HHS recently posted the proposed 2017 Essential Health Benefit (EHB) benchmark benefit plans (BBP) and supporting documents for the 50 states and DC. Though the 30-day public comment period is short, it provides an important opportunity for state advocates and stakeholders to review their state’s EHB BBP and raise any concerns before final federal approval.
The EHB requirements are intended to ensure that all private health insurance plans have robust coverage. As Say Ahhh! readers know, we are concerned about whether private health insurance options for children and families are comparable to other forms of coverage such as the Children’s Health Insurance Program (CHIP). But the proposed 2017 EHB BBP provides an opportunity to ensure that private coverage options meet the Affordable Care Act’s requirements for comprehensive coverage.

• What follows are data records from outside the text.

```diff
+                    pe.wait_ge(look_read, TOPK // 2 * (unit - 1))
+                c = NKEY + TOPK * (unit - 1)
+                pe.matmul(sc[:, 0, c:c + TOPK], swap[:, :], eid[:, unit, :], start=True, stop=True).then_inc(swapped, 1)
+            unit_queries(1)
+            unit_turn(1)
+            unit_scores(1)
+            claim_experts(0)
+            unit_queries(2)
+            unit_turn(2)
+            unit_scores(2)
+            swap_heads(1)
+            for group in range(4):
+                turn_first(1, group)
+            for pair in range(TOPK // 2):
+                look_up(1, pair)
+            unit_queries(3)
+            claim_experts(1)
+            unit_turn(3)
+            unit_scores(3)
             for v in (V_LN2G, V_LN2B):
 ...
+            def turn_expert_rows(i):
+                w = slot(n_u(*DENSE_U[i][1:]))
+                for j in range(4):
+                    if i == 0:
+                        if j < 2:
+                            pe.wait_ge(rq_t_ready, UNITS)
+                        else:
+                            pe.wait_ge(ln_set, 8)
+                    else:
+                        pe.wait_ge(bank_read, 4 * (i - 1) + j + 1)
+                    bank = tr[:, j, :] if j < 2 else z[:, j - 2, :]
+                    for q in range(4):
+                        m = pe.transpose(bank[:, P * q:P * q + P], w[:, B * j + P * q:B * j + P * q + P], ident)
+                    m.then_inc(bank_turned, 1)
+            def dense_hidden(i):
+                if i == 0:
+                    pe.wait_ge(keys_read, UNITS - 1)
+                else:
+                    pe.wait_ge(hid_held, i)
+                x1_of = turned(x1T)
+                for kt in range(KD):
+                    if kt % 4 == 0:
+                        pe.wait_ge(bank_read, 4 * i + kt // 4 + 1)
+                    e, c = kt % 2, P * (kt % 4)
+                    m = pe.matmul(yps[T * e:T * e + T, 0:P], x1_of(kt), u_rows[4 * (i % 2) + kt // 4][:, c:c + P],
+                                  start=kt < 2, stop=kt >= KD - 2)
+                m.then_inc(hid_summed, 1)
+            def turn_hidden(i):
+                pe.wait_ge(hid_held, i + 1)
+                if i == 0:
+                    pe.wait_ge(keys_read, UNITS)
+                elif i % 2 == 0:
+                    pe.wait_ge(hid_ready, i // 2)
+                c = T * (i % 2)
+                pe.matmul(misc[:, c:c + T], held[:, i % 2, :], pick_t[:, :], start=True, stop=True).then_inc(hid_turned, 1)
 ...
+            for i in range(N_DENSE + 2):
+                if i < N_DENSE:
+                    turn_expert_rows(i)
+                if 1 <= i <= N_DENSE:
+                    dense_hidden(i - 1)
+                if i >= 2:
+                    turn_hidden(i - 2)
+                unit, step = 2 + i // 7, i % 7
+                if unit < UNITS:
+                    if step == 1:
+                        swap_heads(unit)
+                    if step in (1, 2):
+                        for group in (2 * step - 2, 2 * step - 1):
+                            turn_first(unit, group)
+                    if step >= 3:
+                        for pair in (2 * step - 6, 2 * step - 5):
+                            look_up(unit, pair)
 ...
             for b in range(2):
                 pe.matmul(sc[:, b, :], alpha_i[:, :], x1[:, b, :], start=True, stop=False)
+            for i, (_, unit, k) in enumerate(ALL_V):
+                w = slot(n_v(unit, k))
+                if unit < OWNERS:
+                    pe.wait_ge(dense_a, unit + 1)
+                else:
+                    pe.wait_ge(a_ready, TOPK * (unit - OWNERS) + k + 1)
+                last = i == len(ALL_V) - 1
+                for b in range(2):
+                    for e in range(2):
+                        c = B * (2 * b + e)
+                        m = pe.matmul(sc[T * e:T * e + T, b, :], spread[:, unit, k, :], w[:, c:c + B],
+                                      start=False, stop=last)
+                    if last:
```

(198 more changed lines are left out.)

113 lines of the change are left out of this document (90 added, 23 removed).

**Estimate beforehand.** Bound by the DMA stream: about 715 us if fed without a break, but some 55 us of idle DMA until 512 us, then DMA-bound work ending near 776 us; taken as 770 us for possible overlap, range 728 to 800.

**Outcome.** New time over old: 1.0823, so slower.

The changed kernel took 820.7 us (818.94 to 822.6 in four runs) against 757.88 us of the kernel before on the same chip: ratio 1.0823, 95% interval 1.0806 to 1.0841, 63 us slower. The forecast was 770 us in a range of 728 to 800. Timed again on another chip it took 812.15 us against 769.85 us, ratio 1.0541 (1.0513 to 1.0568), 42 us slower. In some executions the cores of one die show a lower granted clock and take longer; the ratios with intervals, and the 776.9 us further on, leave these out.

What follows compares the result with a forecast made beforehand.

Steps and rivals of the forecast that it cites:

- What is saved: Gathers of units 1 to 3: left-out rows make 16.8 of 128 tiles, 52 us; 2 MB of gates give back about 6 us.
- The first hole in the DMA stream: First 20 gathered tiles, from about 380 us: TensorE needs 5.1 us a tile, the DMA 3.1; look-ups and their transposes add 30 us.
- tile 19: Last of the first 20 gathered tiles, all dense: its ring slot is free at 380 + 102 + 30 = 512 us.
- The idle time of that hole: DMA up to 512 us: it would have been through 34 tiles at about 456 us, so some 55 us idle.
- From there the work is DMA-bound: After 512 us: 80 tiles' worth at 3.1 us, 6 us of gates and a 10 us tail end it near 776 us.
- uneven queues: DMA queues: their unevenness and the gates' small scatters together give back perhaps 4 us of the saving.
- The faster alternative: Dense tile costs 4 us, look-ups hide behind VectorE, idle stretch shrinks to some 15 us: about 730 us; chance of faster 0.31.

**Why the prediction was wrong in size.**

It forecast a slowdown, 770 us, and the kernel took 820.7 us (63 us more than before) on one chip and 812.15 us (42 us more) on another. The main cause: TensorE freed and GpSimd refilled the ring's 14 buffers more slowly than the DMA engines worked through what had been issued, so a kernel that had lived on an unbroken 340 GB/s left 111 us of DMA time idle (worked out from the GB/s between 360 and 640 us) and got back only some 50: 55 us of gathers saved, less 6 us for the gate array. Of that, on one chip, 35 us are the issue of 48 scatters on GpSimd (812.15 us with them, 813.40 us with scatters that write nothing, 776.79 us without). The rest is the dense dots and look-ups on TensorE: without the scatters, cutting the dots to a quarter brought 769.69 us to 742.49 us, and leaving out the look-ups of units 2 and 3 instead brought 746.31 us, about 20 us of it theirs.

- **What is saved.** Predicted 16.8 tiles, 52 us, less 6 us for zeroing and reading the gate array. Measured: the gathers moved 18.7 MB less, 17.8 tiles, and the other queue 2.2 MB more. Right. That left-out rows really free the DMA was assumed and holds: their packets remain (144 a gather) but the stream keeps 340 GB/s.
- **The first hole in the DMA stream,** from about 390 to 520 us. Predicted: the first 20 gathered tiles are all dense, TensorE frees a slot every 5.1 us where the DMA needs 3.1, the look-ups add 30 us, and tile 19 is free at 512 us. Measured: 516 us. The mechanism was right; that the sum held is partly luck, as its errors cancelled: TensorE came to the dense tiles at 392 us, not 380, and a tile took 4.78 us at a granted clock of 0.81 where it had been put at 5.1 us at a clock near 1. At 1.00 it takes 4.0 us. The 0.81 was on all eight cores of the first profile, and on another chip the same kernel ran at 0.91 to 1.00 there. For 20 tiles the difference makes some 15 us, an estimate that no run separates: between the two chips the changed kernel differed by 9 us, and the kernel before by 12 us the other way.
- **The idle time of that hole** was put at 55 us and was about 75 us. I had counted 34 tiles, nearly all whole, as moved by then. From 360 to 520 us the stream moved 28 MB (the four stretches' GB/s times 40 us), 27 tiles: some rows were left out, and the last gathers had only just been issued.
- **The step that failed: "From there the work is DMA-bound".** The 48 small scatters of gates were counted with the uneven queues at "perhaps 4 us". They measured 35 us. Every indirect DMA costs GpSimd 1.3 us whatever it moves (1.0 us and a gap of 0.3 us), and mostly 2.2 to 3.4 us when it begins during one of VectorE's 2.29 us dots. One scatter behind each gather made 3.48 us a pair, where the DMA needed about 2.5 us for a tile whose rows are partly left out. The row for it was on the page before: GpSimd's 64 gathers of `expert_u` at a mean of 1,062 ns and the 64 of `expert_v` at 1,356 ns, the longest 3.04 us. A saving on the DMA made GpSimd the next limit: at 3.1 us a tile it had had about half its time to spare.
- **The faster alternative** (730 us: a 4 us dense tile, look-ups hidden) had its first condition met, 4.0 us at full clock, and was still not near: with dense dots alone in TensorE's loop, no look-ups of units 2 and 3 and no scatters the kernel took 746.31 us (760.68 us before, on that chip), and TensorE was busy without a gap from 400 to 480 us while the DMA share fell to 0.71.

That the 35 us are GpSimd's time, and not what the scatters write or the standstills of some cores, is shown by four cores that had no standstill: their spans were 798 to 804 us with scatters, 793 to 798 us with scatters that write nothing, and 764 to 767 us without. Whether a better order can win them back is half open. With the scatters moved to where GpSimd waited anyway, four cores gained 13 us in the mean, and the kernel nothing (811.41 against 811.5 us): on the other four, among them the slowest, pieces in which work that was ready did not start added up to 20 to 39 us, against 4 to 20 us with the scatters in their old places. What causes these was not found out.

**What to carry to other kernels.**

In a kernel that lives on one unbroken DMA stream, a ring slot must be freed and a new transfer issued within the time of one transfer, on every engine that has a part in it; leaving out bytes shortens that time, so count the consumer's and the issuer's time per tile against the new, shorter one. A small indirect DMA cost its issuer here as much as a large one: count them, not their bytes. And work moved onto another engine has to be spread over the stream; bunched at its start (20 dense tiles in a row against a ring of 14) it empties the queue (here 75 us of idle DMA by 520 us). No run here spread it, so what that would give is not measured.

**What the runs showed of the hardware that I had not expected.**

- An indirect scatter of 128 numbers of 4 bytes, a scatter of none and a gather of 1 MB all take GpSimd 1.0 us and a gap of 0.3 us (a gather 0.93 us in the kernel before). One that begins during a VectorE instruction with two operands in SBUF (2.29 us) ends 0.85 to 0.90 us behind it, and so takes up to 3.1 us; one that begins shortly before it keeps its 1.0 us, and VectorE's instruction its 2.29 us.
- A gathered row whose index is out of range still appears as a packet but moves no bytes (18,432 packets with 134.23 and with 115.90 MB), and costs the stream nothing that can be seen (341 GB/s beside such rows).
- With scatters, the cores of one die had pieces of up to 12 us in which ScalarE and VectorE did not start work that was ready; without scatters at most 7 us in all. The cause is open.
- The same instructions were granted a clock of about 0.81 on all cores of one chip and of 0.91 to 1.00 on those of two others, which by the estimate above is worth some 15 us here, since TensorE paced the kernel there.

If you’re like me, the task of reviewing each of these benefits to make sure they deliver on the promises of the ACA in such a short time is totally overwhelming. But fear not! Michelle Lilienfeld at the National Health Law Program prepared an EHB overview to get your head back in the game and a handy step-by-step guide to make the benchmark analysis much easier. It is unlikely that the federal review process will result in a different EHB BBP selection, so it is best to focus on whether the selection complies with the law and is as strong as possible for children and families. Here are the steps:
- Find your state’s proposed 2017 EHB BBP
- Review the additional materials, including the benchmark benefits chart and the supporting benefits document
- Ensure the 10 EHB statutory benefit categories are covered
- Ensure benefit categories are supplemented correctly
- If your state has made plan documents on all of the possible EHB BBP options, compare the selected EHB BBP to the other options and identify the best choice for your state
- Review your state’s EHB BBP prescription drug coverage
- Raise any concerns regarding discriminatory benefit design
As you review the EHB BBP, there are a couple of additional items to keep in mind with respect to coverage for children and families. Asking the questions below can help you focus on their unique needs:
Are pediatric vision and dental benefits included in the EHB BBP? If not, are they accounted for via supplementation? EHB BBP selections that do not include pediatric vision and dental services must be supplemented with either the Federal Employees Dental and Vision Program (FEDVIP) or the benefits available under the state’s separate CHIP plan.
Does the EHB BBP comply with the new uniform definition of habilitative services?
Does the EHB BBP cover children up to age 19?
Are any benefits limited based on age, raising questions about discriminatory benefit design?
The 30-day public comment period ends on September 30, 2015, so the time is now to review your state’s submission and raise any concerns!